A quick word on the “YouGottaBeKiddingMe” portion of Providence Journal columnist Edward Fitzpatrick’s “Fitz Hits” notes, today. He writes:
A group of top constitutional law scholars, organized by the American Constitution Society for Law and Policy, said the Senate’s “advice and consent” duties contain no exception for election years.
One needn’t be a lawyer from a left-wing activist group that exists solely for the purpose of “countering the activist conservative legal movement” to read the Constitution. That document — the starting point for our laws, which no code, regulation, or legal ruling can contradict — puts the appointment of Supreme Court justices in Article II, pertaining to the presidency, not in Article I, pertaining to Congress.

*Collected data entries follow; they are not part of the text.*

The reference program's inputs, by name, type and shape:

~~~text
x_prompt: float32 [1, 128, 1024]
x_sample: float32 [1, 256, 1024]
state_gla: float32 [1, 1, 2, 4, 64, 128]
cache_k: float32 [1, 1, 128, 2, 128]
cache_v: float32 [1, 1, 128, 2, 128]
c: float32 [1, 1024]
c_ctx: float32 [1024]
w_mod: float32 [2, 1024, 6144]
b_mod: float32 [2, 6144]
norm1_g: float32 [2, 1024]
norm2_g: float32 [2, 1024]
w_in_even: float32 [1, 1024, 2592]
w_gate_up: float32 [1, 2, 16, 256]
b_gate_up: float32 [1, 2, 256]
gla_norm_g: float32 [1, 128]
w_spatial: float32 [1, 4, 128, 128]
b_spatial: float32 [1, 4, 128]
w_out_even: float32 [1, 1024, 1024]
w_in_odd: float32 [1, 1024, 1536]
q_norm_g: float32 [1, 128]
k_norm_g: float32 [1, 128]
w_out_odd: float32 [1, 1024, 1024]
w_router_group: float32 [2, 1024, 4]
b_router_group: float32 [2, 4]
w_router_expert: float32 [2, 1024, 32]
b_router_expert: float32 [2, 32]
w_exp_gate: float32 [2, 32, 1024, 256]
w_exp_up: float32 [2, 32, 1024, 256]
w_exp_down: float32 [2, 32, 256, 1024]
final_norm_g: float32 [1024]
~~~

In keeping with that placement, it makes perfect sense that there would be “no exception for election years” on the Senate’s authority to approve of the president’s nominations. There are no imposed responsibilities on the Senate from which exceptions would be needed. Simple as that.
Rather, the Senate’s involvement is a restriction on the president. The president cannot appoint Supreme Court justices without considering the Senate’s advice and earning its consent. President Barack Obama has done nothing to earn the Senate’s consent and has done quite a bit to advise the body against giving his presidency that significant of a reach into the future.
Even a mildly objective commentary from those to the left of political center should acknowledge that Obama has done himself no favors with the Republican Senate over the past seven years and argue why the Senate should ignore that history for this particular reason. To the extent that they just assert that the Senate has a duty to review the president’s picks (particularly insinuating a presumption of approval), readers can reasonably infer that their motives are partisan or ideological.